A Spring Hill College senior Asserehou Denis Agayi founded Elefangan, a non-profit association aiming to better the education of children in Ivory Coast, his native country, a few weeks ago.

Asserehou Denis Agayi and his sister Angélique decided to create a non-profit organization to “help as many children as possible” in their motherland of Africa and to “bring them hope and ambition,” he stated. After immigrating to France at a young age, Agayi soon realized the privileges he had compared to his family members who stayed in Ivory Coast: “I always wondered: what did I do to deserve this?” he says. For him, the biggest area that needs to be worked on in order to reduce poverty is education. He adds, “We think education is the key. If we can improve this area in each country this will allow the continent to develop.”
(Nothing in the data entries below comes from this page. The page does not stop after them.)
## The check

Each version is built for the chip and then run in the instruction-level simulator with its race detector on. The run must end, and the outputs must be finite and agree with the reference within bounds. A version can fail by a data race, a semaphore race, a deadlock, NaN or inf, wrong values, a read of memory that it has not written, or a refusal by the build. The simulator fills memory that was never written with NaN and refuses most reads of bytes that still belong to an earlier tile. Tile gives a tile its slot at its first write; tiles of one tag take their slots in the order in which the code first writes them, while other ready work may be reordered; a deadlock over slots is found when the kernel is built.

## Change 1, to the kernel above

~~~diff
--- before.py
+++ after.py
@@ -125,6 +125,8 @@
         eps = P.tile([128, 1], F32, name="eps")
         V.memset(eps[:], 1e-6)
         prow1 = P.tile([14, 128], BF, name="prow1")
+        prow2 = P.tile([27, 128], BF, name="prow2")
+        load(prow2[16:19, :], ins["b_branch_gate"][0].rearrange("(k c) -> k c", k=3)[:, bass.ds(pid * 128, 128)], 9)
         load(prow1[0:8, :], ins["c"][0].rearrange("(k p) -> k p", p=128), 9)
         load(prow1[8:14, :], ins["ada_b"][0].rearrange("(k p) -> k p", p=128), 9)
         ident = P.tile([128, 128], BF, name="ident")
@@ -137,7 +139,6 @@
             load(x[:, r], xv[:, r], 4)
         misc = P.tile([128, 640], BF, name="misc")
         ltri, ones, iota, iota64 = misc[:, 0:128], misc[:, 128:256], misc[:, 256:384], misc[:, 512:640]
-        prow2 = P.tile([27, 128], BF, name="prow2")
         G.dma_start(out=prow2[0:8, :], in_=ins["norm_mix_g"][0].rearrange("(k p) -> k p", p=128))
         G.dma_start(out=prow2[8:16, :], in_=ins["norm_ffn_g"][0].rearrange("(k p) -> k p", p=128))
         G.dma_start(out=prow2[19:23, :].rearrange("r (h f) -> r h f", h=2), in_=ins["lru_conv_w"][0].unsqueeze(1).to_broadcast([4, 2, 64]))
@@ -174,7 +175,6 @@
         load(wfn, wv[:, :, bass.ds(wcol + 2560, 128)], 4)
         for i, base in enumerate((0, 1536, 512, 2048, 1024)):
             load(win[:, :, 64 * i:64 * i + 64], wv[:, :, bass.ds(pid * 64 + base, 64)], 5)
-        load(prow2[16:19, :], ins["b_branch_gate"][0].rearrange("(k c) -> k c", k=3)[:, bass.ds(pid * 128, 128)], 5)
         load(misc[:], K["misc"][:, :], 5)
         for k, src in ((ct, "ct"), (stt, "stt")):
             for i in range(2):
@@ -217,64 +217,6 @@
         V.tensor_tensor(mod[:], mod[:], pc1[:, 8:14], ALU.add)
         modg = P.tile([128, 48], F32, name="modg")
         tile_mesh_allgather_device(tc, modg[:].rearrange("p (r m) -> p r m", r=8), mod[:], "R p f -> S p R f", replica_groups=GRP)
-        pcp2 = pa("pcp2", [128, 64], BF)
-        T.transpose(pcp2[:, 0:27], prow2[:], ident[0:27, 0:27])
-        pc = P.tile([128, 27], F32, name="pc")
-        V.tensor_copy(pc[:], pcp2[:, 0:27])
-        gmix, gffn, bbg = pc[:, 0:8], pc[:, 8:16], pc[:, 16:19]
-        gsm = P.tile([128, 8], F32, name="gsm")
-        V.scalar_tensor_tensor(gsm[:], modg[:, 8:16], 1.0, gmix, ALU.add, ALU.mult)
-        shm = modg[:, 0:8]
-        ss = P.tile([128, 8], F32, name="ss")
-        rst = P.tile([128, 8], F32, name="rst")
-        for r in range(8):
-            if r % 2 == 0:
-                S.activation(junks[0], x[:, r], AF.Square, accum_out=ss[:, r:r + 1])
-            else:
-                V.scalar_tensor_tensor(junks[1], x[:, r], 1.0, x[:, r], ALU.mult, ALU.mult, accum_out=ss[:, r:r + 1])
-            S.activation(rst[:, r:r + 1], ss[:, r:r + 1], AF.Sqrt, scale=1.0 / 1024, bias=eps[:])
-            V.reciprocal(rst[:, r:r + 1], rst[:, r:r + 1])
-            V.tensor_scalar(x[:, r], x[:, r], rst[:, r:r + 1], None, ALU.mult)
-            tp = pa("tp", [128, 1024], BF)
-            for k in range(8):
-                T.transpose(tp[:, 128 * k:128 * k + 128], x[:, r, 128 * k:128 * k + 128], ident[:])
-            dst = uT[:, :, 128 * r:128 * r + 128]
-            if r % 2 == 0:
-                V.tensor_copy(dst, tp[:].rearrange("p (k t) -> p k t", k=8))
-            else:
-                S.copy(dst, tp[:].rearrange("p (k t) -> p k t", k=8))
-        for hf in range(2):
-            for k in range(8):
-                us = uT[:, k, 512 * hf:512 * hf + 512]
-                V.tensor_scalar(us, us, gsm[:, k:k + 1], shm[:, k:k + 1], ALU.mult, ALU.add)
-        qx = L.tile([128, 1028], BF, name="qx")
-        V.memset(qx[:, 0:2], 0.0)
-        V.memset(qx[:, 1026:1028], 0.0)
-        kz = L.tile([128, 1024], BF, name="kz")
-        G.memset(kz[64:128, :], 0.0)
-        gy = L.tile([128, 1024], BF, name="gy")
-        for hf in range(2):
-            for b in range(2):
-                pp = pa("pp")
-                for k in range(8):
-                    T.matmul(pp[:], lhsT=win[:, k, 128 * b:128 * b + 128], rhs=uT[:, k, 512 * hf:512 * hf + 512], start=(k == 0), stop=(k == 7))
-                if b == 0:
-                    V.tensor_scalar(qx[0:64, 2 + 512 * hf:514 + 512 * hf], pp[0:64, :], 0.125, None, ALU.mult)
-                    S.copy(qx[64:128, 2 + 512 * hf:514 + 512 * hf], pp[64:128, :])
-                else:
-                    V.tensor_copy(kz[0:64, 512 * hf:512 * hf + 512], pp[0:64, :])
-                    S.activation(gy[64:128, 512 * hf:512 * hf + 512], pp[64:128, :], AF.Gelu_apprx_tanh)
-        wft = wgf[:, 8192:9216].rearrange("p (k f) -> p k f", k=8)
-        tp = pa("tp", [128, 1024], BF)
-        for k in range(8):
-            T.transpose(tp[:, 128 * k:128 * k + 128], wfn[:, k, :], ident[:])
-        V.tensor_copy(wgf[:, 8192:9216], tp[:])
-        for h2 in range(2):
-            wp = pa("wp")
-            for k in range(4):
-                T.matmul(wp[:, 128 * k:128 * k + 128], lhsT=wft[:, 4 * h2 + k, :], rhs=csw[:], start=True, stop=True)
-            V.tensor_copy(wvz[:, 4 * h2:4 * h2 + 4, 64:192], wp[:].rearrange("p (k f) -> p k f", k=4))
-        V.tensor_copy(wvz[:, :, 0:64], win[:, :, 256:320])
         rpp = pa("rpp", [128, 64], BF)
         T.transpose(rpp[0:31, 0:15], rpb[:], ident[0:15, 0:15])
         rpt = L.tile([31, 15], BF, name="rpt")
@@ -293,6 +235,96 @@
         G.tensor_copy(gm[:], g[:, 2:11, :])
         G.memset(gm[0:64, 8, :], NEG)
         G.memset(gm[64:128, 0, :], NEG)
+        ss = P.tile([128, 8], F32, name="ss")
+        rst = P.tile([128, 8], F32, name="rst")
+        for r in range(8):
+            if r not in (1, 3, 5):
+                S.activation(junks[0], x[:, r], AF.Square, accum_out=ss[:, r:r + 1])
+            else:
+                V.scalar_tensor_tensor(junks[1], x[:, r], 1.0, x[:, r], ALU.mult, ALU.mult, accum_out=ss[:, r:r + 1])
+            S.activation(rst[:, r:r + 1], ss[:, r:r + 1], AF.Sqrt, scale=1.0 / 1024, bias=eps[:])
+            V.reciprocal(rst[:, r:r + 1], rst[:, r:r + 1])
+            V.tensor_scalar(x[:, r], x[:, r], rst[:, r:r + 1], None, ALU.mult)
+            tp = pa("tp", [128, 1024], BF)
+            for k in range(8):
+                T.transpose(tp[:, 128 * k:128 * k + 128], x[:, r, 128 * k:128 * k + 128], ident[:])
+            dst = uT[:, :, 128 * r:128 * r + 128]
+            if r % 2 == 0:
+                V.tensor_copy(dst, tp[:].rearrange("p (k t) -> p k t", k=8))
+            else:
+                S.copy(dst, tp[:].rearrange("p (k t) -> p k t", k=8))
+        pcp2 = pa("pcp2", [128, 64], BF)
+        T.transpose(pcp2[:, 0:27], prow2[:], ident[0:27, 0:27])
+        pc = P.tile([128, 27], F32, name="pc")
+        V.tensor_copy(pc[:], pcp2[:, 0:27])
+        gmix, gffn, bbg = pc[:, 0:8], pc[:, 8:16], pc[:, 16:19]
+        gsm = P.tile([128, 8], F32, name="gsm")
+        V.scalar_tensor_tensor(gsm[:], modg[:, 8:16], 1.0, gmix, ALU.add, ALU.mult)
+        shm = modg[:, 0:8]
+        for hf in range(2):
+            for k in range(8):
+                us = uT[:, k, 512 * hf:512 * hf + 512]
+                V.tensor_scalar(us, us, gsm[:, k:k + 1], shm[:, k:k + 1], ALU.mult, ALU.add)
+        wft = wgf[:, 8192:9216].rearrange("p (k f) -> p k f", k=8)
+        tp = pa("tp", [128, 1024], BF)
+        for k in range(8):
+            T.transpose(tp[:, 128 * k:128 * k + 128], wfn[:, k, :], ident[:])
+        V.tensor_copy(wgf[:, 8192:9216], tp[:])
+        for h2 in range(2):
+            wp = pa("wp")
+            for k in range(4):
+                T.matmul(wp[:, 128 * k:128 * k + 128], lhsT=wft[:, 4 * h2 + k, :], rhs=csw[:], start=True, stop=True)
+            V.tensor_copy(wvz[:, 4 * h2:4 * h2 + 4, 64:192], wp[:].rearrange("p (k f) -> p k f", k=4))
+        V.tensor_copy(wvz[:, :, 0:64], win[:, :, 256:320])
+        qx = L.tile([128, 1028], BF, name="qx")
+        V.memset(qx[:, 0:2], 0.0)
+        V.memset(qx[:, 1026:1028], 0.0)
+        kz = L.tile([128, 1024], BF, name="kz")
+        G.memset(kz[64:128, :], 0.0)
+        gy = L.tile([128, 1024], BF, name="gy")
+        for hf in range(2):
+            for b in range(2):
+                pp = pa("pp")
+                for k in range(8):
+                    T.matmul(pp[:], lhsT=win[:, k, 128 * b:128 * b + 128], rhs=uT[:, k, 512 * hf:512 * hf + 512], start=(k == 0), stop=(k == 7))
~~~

He always had this idea in mind to give back to his people and help them, but what motivated him to turn this project into a reality is Dr. Eads, a professor at SHC and president of Light of the Village, a non-profit located in Pritchard, Alabama. “He showed me the way,” declared the student. Over the course of his Business, Society and Sustainability class, Dr. Eads gave Agayi a book: “Pencil of Promise” by Adam Braun. According to the student, this reading was “a slap in the face” which made him realize that if he wanted to create his non-profit, he had to do it as soon as possible while he had enough energy for it. “It’s amazing that I’m able not to just tell the student about business strategies and business skills. Now I can also share this vision that you can be a social entrepreneur and make a difference in this world,” says Dr. Eads.

According to Elefangan.org, 1.6 million children do not go to school in Ivory Coast and ⅔ of those who attend school do not make it to high school. The organization currently works actively with the school of EPP Bat Dokui in Abidjan. The first step of this collaboration is to fix the roof which is literally falling apart. For Elefangan, “allowing children to receive an education in a decent and safe environment turned out to be the priority in this first project.” So far, the non-profit collected about half the 1,000€ (about $1,200) necessary to make those renovations with donations made through their website Elefangan.org.

In Agayi’s view, the next steps are to spread the influence of Elefangan across Ivory Coast and then throughout the whole continent: “we were born in Ivory Coast and if we do not take care of helping our continent, we cannot expect others to do it,” he stated.